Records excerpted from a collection
-=-=-

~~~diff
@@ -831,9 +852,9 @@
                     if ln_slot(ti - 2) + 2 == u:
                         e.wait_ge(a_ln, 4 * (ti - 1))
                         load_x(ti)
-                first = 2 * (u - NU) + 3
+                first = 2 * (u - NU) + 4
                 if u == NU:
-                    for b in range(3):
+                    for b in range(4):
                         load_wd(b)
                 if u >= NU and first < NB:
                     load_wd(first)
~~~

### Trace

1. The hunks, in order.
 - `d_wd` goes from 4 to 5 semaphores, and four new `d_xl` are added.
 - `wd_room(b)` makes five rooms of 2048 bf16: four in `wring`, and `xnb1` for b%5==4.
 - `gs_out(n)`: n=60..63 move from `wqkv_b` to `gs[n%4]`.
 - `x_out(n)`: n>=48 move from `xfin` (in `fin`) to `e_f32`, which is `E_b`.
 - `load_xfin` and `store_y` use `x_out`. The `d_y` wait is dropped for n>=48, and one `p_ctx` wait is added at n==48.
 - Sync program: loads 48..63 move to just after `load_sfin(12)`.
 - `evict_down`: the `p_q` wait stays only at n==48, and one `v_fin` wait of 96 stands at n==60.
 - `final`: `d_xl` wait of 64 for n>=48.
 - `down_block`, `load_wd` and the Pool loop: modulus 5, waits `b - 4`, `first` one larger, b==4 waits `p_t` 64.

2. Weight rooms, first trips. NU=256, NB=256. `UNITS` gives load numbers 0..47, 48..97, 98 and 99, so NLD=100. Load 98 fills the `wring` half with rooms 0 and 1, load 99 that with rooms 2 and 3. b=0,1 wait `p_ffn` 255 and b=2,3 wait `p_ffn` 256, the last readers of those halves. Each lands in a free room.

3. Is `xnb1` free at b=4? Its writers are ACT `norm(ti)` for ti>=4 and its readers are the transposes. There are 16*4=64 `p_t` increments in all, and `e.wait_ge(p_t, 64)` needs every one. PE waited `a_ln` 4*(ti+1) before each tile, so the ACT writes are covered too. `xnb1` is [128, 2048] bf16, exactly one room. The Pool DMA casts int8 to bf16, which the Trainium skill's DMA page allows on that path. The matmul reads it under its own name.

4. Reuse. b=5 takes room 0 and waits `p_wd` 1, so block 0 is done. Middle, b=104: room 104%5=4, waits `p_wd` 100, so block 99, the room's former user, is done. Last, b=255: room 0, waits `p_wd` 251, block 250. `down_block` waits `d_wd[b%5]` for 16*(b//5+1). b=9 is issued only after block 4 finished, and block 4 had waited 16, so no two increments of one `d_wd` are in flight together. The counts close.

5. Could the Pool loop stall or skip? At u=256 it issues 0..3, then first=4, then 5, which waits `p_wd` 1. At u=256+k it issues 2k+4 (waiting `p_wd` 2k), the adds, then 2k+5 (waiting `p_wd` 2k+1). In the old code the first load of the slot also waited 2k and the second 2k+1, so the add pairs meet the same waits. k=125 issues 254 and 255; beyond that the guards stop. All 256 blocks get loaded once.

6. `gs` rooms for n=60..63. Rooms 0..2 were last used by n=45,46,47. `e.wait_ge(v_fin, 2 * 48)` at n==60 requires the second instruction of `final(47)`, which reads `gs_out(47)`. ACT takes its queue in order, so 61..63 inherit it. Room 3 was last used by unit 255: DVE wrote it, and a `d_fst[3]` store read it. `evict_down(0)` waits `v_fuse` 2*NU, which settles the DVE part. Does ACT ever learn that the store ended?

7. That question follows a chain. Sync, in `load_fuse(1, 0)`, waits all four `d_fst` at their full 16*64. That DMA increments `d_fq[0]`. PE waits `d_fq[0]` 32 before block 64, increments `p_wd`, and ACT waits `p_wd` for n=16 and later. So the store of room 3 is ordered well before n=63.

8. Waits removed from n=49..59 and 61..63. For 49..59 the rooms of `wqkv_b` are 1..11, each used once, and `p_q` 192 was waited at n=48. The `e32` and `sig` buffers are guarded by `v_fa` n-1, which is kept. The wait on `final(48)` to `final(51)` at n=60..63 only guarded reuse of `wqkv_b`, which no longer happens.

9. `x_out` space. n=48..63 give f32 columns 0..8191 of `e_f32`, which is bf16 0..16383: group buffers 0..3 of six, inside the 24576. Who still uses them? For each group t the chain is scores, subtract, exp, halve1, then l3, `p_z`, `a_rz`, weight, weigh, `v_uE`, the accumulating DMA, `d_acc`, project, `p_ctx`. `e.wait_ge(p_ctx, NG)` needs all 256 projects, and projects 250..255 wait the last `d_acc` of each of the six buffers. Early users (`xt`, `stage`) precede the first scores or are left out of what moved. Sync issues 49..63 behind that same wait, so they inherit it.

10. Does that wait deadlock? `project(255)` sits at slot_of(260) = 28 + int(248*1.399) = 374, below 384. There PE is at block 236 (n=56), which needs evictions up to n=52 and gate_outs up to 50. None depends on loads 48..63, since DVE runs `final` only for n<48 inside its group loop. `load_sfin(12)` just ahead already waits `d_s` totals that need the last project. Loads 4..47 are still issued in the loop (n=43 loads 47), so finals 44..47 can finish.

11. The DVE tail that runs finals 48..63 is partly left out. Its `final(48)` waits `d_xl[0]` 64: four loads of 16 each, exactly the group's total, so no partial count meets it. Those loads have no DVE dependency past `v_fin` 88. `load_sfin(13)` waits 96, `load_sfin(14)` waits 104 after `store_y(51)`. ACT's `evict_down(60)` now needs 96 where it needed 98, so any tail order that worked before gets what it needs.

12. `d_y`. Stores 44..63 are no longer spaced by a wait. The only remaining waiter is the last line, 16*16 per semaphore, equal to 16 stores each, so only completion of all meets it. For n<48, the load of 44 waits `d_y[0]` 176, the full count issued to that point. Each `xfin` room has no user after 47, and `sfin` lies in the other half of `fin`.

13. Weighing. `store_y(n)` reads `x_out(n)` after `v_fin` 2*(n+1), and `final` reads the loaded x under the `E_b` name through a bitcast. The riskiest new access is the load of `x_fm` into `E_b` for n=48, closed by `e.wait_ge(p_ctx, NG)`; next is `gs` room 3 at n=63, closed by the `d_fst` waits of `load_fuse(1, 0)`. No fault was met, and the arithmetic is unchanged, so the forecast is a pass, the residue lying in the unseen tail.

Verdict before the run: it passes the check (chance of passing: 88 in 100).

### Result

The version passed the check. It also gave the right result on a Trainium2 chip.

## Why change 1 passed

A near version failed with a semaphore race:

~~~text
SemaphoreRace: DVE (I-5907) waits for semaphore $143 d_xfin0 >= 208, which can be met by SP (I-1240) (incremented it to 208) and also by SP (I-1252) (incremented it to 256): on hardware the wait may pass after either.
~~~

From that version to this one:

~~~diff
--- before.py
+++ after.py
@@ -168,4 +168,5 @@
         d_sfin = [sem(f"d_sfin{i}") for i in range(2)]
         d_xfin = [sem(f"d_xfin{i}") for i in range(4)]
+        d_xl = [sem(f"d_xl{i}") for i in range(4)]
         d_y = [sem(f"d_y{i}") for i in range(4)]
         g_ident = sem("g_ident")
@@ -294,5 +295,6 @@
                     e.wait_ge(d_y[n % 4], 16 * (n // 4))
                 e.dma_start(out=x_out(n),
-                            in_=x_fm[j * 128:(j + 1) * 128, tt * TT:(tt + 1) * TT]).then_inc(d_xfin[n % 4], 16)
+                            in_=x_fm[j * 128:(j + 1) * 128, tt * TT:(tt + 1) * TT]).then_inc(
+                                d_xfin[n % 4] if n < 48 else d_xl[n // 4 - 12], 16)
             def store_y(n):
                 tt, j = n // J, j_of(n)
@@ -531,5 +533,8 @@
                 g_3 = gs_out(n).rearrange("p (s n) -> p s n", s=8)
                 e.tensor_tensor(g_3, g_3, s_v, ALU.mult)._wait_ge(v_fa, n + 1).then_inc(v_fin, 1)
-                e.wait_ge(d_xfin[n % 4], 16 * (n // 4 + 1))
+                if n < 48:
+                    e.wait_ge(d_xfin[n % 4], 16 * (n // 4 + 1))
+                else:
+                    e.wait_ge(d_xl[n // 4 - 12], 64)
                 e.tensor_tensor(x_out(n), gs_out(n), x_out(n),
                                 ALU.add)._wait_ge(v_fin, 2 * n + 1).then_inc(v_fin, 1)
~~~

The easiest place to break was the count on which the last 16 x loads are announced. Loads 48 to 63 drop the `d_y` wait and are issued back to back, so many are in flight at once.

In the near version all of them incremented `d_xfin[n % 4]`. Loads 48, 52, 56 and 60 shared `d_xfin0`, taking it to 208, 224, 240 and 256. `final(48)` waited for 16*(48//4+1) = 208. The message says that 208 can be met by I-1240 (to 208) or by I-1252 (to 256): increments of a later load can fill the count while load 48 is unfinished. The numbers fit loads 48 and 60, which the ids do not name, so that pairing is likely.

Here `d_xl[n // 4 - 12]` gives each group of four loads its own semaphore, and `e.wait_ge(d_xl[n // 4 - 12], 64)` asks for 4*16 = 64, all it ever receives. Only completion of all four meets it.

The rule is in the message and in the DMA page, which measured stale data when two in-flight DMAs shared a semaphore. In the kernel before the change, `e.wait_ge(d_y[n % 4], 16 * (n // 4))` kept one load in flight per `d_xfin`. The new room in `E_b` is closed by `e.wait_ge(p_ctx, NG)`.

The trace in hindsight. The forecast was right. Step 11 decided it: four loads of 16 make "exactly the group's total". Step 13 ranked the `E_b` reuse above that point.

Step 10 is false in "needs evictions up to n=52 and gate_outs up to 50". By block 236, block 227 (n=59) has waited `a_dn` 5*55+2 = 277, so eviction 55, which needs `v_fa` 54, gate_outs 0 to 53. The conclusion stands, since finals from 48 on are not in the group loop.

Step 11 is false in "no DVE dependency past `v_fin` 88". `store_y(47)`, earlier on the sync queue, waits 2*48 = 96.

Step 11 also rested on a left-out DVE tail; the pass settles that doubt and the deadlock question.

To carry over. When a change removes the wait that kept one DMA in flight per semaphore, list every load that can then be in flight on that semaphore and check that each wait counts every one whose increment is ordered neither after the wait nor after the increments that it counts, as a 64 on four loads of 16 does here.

-=-=-

Work item
In the data above, which lines lie between the line with "- Sync program: loads" and the line with "5. Could the", inclusive? Print those lines exactly and nothing else.

Response to the task
 - Sync program: loads 48..63 move to just after `load_sfin(12)`.
 - `evict_down`: the `p_q` wait stays only at n==48, and one `v_fin` wait of 96 stands at n==60.
 - `final`: `d_xl` wait of 64 for n>=48.
 - `down_block`, `load_wd` and the Pool loop: modulus 5, waits `b - 4`, `first` one larger, b==4 waits `p_t` 64.

2. Weight rooms, first trips. NU=256, NB=256. `UNITS` gives load numbers 0..47, 48..97, 98 and 99, so NLD=100. Load 98 fills the `wring` half with rooms 0 and 1, load 99 that with rooms 2 and 3. b=0,1 wait `p_ffn` 255 and b=2,3 wait `p_ffn` 256, the last readers of those halves. Each lands in a free room.

3. Is `xnb1` free at b=4? Its writers are ACT `norm(ti)` for ti>=4 and its readers are the transposes. There are 16*4=64 `p_t` increments in all, and `e.wait_ge(p_t, 64)` needs every one. PE waited `a_ln` 4*(ti+1) before each tile, so the ACT writes are covered too. `xnb1` is [128, 2048] bf16, exactly one room. The Pool DMA casts int8 to bf16, which the Trainium skill's DMA page allows on that path. The matmul reads it under its own name.

4. Reuse. b=5 takes room 0 and waits `p_wd` 1, so block 0 is done. Middle, b=104: room 104%5=4, waits `p_wd` 100, so block 99, the room's former user, is done. Last, b=255: room 0, waits `p_wd` 251, block 250. `down_block` waits `d_wd[b%5]` for 16*(b//5+1). b=9 is issued only after block 4 finished, and block 4 had waited 16, so no two increments of one `d_wd` are in flight together. The counts close.

5. Could the Pool loop stall or skip? At u=256 it issues 0..3, then first=4, then 5, which waits `p_wd` 1. At u=256+k it issues 2k+4 (waiting `p_wd` 2k), the adds, then 2k+5 (waiting `p_wd` 2k+1). In the old code the first load of the slot also waited 2k and the second 2k+1, so the add pairs meet the same waits. k=125 issues 254 and 255; beyond that the guards stop. All 256 blocks get loaded once.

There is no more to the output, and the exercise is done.